The next step is to determine whether you have too many factors to interpret or not enough. It’s also useful to see how well your factors represent the data. You can use an EFA with a larger sample size for this purpose, as well as a more thorough theoretical background if available.

Some things to consider when interpreting the EFA results include:

– which factors are most important, based on eigenvalue?

– which items load strongly onto each factor?

– do your factors make sense given the psychological construct you are studying? If not, what seems to be missing? You can also look at relationships between factors (e.g., one factor might be related to 2 other factors).

– which variables are most strongly associated with each factor?

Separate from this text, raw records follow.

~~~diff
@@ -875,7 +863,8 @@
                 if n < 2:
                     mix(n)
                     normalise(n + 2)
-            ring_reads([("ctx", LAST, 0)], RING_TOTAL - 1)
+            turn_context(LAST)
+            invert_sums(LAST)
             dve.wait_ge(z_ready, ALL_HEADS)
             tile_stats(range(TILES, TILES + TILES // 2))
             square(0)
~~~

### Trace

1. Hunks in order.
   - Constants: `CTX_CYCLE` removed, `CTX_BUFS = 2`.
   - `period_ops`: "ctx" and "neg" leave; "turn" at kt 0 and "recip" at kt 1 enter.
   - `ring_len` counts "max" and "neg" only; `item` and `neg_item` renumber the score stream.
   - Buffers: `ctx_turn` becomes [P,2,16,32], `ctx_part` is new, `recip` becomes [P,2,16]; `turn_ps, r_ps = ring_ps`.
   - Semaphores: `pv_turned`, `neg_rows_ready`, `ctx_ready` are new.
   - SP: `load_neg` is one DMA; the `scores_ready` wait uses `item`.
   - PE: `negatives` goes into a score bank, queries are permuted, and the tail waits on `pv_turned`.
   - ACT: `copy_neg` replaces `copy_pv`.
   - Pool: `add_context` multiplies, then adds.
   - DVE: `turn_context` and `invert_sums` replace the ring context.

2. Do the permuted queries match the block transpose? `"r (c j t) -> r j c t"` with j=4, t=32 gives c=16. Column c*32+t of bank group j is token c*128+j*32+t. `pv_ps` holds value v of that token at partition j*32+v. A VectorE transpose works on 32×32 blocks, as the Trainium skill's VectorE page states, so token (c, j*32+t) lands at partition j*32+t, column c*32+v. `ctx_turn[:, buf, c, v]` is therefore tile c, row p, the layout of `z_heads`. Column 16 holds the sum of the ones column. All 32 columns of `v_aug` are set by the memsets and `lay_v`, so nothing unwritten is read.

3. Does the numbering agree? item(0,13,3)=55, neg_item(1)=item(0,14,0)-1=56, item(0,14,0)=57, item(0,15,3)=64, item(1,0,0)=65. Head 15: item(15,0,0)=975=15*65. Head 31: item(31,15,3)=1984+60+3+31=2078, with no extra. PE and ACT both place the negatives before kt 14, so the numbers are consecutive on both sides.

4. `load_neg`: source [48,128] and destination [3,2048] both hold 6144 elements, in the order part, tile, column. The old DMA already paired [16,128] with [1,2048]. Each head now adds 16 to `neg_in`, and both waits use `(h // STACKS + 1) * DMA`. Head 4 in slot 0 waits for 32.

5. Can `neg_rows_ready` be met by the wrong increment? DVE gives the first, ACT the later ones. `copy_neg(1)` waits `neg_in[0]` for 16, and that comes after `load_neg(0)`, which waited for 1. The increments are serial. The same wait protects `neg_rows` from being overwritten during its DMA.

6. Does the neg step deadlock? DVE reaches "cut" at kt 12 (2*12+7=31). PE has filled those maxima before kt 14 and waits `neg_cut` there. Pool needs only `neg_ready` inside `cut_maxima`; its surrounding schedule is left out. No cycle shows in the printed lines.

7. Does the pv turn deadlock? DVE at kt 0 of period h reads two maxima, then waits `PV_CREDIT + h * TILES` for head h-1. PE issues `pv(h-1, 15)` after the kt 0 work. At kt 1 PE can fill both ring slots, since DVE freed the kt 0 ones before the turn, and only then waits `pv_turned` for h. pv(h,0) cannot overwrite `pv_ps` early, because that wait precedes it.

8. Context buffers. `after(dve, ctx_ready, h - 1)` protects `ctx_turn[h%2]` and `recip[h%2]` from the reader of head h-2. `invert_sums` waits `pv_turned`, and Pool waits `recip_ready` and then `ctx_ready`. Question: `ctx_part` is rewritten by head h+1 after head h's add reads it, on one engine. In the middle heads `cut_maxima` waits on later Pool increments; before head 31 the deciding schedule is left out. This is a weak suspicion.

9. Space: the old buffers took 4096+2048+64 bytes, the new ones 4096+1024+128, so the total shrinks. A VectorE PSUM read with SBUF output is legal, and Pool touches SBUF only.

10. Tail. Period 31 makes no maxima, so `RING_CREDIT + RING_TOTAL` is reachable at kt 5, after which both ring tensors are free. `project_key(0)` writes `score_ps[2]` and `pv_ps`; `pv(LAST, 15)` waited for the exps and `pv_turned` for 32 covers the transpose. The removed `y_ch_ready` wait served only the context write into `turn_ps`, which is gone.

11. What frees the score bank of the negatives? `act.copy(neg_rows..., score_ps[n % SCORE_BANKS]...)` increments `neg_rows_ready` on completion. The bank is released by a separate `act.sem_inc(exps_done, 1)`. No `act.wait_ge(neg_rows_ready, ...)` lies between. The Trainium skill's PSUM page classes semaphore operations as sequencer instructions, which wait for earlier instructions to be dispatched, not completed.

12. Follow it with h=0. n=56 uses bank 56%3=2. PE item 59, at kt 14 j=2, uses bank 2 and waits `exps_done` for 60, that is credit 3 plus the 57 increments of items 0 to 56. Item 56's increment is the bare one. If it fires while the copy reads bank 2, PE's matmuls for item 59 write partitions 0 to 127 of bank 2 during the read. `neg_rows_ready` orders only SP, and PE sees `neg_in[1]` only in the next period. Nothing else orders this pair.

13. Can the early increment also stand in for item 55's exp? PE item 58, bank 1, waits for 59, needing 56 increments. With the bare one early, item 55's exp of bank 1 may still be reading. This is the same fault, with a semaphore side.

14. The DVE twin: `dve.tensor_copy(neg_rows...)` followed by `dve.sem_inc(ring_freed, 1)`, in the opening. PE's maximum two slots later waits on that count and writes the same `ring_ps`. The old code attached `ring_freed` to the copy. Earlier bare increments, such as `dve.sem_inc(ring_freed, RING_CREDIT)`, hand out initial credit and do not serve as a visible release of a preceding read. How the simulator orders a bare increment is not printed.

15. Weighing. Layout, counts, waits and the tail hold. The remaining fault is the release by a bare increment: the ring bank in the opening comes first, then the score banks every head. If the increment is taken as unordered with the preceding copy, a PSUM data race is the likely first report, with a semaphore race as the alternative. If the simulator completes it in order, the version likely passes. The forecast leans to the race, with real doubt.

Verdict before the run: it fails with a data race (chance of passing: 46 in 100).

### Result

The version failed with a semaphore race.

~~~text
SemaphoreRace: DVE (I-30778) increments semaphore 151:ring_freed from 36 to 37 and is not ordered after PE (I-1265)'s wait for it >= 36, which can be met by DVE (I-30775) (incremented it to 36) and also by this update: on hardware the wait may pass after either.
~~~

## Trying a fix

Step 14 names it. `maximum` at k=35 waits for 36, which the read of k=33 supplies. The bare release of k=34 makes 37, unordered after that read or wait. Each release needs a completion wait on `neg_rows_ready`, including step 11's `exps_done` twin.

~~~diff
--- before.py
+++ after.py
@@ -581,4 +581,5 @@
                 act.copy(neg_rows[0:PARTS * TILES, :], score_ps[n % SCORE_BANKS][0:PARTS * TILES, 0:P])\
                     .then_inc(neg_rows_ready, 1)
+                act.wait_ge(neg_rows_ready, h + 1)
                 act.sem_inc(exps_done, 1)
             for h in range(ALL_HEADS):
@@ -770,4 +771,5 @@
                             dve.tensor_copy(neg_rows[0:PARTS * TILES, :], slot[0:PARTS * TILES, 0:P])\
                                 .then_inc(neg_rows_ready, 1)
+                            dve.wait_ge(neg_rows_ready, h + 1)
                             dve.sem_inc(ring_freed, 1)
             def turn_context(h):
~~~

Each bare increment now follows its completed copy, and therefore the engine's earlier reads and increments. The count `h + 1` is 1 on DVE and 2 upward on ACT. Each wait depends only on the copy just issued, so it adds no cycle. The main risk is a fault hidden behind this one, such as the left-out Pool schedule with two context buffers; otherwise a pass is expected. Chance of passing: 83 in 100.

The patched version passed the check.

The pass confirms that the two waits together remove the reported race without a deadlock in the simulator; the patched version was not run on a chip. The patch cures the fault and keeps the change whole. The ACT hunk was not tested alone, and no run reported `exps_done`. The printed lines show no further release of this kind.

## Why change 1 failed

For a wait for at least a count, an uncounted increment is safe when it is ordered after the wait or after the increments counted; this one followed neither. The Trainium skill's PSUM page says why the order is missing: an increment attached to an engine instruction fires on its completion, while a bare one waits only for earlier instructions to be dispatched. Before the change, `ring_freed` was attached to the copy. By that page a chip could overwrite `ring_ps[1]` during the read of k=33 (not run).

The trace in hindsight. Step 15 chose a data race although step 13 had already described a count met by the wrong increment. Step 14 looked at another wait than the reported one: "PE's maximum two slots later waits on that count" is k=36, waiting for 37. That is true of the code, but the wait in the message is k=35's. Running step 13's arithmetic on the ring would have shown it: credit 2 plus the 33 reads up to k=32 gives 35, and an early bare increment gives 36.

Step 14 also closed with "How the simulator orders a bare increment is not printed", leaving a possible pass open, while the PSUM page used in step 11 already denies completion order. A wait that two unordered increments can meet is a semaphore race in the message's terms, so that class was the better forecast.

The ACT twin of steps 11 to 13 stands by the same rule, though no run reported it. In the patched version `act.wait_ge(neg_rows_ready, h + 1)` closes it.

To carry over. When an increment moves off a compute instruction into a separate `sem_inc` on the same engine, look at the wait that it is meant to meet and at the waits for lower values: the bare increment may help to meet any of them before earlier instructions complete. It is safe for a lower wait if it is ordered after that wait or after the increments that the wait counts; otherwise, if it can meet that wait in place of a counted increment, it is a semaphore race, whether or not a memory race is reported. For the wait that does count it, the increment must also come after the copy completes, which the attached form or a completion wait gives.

– if the underlying construct is continuous, how many items do you need to measure this construct well? If it’s more than what you have, consider writing some new items or revising the existing items.

– how well do your factors generalize? Are there any outliers that you should consider removing from the model if possible? Are there any items that don’t belong on a factor, even after considering their content?

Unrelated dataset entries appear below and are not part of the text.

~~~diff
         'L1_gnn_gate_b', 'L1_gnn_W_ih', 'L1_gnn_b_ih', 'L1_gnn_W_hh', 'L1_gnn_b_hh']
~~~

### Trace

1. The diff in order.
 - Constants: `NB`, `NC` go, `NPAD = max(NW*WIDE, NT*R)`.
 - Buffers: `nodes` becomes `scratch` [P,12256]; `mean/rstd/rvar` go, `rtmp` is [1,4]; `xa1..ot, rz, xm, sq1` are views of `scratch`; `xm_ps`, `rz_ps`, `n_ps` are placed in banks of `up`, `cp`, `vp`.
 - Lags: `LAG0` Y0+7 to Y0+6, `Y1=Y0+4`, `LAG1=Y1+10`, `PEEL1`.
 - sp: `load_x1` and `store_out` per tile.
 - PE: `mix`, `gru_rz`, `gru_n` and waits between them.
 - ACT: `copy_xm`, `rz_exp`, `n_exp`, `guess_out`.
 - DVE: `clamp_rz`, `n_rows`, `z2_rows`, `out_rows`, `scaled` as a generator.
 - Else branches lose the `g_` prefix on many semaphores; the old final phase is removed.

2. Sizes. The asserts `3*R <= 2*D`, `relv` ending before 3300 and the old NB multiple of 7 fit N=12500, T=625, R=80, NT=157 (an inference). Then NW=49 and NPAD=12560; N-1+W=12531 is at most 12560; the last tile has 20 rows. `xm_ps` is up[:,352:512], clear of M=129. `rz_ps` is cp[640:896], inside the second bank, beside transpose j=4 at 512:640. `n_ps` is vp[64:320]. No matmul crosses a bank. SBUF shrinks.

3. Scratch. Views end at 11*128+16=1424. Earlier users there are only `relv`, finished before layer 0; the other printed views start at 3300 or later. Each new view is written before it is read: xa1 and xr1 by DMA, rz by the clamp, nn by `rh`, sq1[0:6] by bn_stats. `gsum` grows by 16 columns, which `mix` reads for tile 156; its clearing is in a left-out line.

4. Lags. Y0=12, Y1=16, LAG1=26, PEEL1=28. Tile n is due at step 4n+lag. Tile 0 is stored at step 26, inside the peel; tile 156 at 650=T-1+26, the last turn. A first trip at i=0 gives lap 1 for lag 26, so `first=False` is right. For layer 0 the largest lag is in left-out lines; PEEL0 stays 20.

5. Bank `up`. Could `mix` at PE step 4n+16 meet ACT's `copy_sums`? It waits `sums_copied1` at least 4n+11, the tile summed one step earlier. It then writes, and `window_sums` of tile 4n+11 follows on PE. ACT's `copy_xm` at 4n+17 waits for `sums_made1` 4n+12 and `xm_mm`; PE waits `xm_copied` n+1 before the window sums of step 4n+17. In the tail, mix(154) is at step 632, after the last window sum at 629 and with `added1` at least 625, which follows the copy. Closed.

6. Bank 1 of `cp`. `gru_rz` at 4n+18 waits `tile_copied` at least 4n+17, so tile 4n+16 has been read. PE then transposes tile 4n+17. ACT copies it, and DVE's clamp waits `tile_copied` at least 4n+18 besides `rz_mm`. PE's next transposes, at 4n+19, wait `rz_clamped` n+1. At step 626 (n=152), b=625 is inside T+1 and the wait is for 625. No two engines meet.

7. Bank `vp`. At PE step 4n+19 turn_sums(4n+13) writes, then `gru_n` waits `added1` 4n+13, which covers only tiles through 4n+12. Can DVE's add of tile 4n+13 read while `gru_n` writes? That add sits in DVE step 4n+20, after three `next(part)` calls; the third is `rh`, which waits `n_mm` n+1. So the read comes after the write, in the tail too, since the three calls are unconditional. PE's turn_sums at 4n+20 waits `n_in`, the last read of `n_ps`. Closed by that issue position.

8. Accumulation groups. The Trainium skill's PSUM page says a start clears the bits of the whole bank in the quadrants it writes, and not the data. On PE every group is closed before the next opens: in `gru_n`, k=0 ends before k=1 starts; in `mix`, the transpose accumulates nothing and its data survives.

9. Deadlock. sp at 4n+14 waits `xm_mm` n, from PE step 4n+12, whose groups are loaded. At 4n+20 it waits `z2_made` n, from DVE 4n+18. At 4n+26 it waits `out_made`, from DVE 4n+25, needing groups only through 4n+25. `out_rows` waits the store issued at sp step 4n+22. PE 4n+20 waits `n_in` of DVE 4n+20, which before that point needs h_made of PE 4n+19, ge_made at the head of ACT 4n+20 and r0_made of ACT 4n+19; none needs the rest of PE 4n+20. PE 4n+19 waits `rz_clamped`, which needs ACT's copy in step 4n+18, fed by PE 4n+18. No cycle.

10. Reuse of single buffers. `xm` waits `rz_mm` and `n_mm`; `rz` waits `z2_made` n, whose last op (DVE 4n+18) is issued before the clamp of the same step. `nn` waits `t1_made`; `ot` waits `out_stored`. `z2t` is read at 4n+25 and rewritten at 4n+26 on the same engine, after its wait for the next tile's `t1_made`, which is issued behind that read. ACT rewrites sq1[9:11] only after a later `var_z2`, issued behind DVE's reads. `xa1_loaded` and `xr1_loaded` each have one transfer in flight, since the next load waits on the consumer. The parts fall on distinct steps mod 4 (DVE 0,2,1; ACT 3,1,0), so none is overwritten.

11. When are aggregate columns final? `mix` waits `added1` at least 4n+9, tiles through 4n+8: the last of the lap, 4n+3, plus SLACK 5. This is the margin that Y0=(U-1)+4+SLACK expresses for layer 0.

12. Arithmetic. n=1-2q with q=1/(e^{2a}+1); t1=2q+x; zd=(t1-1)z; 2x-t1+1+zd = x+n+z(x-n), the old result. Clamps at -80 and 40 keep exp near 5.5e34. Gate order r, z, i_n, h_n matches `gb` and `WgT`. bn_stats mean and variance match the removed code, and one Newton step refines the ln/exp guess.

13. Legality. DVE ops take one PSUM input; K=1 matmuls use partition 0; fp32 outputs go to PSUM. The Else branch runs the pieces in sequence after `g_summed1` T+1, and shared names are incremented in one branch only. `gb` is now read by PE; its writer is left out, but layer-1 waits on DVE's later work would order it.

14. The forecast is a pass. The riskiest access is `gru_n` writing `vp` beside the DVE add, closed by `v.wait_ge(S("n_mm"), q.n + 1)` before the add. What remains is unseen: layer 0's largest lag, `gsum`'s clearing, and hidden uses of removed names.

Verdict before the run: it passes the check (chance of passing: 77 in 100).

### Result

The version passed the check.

These are just some things to think about when interpreting EFA results. To determine whether an EFA is appropriate for your data, consider whether you can provide a clear and precise definition of the construct you are studying (e.g., anxiety), whether using a variety of methods to assess this construct would make sense (e.g., self-report questionnaire, observational measure), the sample size required for factor analysis, etc.

 

Concluding remarks about how to apply this technique successfully when doing research

Exploratory factor analysis is an exploratory statistical technique that is used to identify underlying factors of variation among observed variables. It helps you break down your data into smaller, manageable pieces so you can better understand what it means and what it represents. Factor Analysis can be applied in many different ways depending on the needs of the researcher. This article has provided a brief overview of how this research method will help with psychology-related projects because it allows researchers to look for patterns between items or behaviors across individuals, but there are many other applications as well! The benefits might not always be clear at first glance, but once you get started exploring them they will become more apparent. For example, if all goes according to plan then after conducting an EFA one may be able to better understand the topic at hand, as well as determine which questions or factors should be focused on. The design and development of psychological assessments is an essential part of research and finding a way to reduce items down into what is most representative can help with this process.

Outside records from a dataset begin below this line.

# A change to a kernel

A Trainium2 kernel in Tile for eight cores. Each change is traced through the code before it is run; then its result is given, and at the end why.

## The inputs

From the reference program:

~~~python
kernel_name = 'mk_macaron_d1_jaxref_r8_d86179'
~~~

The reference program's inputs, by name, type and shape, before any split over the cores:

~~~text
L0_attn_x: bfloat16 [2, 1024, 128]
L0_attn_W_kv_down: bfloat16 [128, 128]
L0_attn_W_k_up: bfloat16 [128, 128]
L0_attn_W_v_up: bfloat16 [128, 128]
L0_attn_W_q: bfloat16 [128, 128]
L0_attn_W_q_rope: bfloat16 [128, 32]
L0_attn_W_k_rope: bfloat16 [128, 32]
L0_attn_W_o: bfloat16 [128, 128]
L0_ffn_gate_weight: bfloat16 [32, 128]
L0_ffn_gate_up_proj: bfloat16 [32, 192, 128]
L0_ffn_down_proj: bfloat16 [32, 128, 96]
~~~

Additionally, factor analysis allows one to “look beyond what we want and need to know and consider what we may not be able to know” (p. 168). In order to achieve this, one must “[identify] the questions that cannot yet be answered with these data, because the sample size is too small or because of other limitations in the design” (pp. 188-189). As noted by Fabrigar and Wegener (2012), “factor analysis represents a distillation of a set of variables into a smaller set of composite variables that, in some sense, optimally capture their relationship to one another” (p. 54). In short, it provides researchers with an opportunity to focus on the most relevant aspects of their data so they can start moving ahead with the project. This is not to say that additional variables cannot be added later with a larger sample, but it can help researchers narrow down what issues are most important and how they might best be investigated with their resources.

The goal of factor analysis is ultimately to summarize the correlations between some sets of variables more parsimoniously than by listing all of the coefficients.

By Muthali Ganesh

I am an engineer wih a masters in business administration from Chennai, India. I love discovering and sharing hacks.